Book Notes: Beyond Reason: 8 Great Problems That Reveal The Limits of Science
Written by A.K. Dewdney
I occasionally pick up non-fiction, science books to see if my increasingly fuzzy brain can keep up with the concepts. With Beyond Reason, I could generally follow the logic, but the math formulas proving exactly why — completely went over my head. The book is an examination of the limits of science through eight ideas that are currently considered — for all practical purposes — impossible. Dewdney provides the historical context, a summary of the example, and then digs down into the math.

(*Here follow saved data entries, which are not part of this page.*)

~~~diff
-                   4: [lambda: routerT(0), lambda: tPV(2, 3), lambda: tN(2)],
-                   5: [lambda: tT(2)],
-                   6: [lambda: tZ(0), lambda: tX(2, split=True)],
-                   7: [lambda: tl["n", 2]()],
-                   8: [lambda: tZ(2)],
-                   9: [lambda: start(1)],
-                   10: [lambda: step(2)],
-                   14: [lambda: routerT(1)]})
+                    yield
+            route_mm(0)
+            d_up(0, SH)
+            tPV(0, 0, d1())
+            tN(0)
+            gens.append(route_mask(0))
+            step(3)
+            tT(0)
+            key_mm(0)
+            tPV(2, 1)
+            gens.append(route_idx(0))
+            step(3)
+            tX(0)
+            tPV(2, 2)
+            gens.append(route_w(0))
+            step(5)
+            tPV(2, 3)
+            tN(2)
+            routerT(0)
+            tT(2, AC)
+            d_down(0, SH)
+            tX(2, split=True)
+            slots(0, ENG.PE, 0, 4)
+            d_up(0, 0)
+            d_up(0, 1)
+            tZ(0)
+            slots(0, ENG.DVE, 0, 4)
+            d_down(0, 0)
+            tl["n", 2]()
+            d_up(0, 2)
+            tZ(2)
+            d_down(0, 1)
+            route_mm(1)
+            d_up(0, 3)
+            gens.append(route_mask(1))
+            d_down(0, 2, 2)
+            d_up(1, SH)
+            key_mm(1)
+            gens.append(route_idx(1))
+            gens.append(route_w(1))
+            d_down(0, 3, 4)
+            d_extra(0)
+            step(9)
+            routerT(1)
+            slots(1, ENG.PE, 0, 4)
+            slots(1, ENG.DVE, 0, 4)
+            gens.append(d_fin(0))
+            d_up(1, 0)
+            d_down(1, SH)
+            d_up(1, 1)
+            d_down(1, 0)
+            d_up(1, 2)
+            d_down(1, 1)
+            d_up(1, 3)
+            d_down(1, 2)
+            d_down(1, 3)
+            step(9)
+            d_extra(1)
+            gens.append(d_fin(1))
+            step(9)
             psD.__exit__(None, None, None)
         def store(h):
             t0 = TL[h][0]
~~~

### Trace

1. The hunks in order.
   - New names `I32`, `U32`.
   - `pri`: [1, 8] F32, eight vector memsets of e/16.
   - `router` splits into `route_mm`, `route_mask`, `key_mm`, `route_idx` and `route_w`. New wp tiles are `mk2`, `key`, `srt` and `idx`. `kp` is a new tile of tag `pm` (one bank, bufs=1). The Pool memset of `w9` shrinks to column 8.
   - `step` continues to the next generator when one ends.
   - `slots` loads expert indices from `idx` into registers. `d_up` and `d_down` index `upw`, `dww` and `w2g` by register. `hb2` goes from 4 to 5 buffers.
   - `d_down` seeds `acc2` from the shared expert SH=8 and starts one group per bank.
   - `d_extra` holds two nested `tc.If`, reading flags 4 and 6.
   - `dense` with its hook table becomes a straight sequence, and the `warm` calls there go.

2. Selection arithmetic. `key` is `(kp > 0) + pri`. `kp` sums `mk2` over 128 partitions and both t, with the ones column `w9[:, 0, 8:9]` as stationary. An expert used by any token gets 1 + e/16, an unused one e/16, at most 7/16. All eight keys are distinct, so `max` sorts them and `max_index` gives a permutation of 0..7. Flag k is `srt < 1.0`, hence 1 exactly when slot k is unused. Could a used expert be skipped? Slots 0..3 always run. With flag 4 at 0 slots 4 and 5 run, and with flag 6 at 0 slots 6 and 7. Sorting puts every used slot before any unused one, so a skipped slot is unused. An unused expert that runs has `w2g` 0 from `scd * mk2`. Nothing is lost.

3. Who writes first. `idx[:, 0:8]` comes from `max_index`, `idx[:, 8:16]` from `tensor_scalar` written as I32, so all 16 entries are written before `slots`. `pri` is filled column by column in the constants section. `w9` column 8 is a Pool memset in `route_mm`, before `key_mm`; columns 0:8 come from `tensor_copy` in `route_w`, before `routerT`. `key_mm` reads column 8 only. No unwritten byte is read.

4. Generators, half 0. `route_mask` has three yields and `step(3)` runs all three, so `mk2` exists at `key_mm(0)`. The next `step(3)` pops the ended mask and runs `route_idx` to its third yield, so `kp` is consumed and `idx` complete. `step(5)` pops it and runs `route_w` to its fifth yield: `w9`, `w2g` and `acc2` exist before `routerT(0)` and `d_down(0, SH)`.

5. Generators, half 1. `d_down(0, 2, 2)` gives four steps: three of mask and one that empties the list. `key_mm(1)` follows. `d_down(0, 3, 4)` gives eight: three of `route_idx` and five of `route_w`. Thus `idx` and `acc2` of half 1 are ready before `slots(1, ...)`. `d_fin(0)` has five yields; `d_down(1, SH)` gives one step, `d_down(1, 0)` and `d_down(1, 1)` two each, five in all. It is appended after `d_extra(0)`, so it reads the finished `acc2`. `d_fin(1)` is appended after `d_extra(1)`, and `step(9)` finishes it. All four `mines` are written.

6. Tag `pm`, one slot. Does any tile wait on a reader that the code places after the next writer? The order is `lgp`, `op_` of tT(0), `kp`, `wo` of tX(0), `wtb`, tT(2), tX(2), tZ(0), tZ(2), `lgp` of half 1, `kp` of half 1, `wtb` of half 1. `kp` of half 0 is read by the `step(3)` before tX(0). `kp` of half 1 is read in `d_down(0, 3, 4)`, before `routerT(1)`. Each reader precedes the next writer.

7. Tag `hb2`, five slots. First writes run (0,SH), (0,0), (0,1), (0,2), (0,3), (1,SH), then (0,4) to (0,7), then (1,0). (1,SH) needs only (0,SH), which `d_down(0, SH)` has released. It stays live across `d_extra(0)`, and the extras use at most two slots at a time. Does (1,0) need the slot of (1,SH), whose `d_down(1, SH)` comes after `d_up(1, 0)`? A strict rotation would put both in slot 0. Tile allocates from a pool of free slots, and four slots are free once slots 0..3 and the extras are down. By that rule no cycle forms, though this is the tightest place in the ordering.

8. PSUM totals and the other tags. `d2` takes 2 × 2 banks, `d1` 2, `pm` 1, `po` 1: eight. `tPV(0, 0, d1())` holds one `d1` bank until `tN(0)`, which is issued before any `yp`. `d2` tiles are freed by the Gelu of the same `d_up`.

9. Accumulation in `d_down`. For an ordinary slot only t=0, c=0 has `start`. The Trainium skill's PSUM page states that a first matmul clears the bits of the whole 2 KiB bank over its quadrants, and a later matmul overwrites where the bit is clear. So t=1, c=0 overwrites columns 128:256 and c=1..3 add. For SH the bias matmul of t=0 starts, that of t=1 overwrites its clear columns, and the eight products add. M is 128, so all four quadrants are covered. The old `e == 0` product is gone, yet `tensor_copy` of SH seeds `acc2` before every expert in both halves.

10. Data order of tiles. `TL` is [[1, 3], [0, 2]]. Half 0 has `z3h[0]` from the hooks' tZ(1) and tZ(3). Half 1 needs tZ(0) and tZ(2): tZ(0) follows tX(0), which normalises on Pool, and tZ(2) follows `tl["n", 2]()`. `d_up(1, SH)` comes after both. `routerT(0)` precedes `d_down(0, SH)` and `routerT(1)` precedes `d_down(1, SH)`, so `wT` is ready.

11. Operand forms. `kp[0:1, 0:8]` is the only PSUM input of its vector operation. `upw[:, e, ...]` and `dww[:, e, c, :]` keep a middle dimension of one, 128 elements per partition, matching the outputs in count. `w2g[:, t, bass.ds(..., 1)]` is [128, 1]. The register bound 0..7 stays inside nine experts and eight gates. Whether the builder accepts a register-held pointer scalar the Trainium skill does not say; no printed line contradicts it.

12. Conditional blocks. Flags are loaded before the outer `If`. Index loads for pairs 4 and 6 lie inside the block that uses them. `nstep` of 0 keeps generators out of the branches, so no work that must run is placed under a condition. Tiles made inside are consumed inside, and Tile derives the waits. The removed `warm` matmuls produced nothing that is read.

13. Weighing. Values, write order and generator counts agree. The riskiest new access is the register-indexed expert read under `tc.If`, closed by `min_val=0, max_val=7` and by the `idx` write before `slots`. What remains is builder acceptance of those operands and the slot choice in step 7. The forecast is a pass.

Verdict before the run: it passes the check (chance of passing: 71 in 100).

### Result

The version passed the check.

Impossible Machines: You can’t build a machine that runs forever without an external source of energy, that produces useable energy. Perpetual motion, and why “free energy” will never be practical because energy must be conserved. A frictionless machine in a weightless environment is the closest we can get, but as far that generating energy it’s useless. The history takes us back to the Industrial revolution with pumps and waterwheels and various hucksters who tried to fool people with elaborate machines (one of which revealed a person in an adjacent room turning a crank). It’s also worth noting that this fruitless quest continues today.
The Cosmic Limit: Nothing can travel faster than the speed of light. Light as the absolute speed limit. Einstein’s thinking process as to how he came up with his theory of relativity. I think the interesting thing is how Einstein’s contemporaries laid the groundwork, but seemingly nobody dared make the mental leap that required the speed of light to be the absolute and everything else in the world went along with it.
The Quantum Curtain: It’s impossible to know the detailed behavior of any quantum system — properties of a particle don’t exactly exist until observed. We learn how photons either act as particles or waves, Bell’s Theorem, and eventually the metaphor of a dead cat.
The Edge of Chaos: Some classical systems produce long-term behavior which cannot be predicted. There are many situations that are just too complex to predict the results — even for ever increasingly powerful computers — the situations just get too out of control in order of magnitude. Because of this the author believes that weather prediction — such as will we ever have a computer that can predict the weather a year in advance — is impossible. I found this chapter very interesting. Some systems are naturally chaotic, starting with the weather-prediction computer experiments of Lorenz to come up with “Lorenz attractors”. These patterns are from analysis of seemingly simple systems that produce very complex results merely by changing one input. The charts resemble the “automata” that Wolfram obsesses over in his book A New Kind Of Science.
The Circular Crypt: You can’t construct a square equal in area to a given circle using only a ruler and a compass. This is a geometric discussion of “squaring the circle.” This problem boils down to the impossible (or transcedental) nature of pi. In order to accomplish this task, you have to know the circumference of the circle and translate that into a straight line.
The Chains of Reason: There are some theorems that are impossible to prove. This part had way too much math and I couldn’t get my head around it. It was basically going over a the “incompleteness theorem” (Godel) that proved that unproveable theorems could exist. I guess Godel’s theory doesn’t fall into that category (?).
The Computer Treadmill: There are some yes / no questions that no computer will ever answer. Turing machines suggest that any algorithm can be reduced to simple instructions in the form of long string of “yes, no” (1,0) . Increasingly powerful computers, can be taught to simulate simpler ones. It’s easy to assume that because of this, computers will one day be able to solve the most intractable problems. There are many things that are simply not reduceable to an algorithm and therefore will always be uncomputable — even if you have a faster computer. Then as another does of reality, Church’s thesis states that the mythical Turing machine (simple as it may seem) doesn’t exist in the real world (we have physical limitations of power consumption and finite speed), and for some reason the author tacks on Ackerman’s function as an example of a simple algorithm that would quickly bring a powerful computer to its knees.
The Big-O Bottleneck: Some mathematical problems solvable by computers still need an exponential amount of time. Even if you get a problem that can be defined by an algorithm that a computer can understand, some are found to be so difficult that the only way to deal with these problems is brute force raw computing power, limited by speed and power consumption. There’s a simple chart that orders complexity in order of increasing computing time: logarithmic, linear, quadratic, exponential. The last type really starts to take a toll quickly, as each “next step” is an order of magnitude larger than the one previous. At this point the math took a serious toll on my brain and I couldn’t make heads or tails of Cook’s Theorem.
Anyhow, the end result of reading this book makes me think that I could never have been a mathematician or a physicist, but I can at least comprehend the general ideas, but which I quickly forget and have difficulty summarizing as proved by this blog post. I might call this the Blog Information Entropy theorem.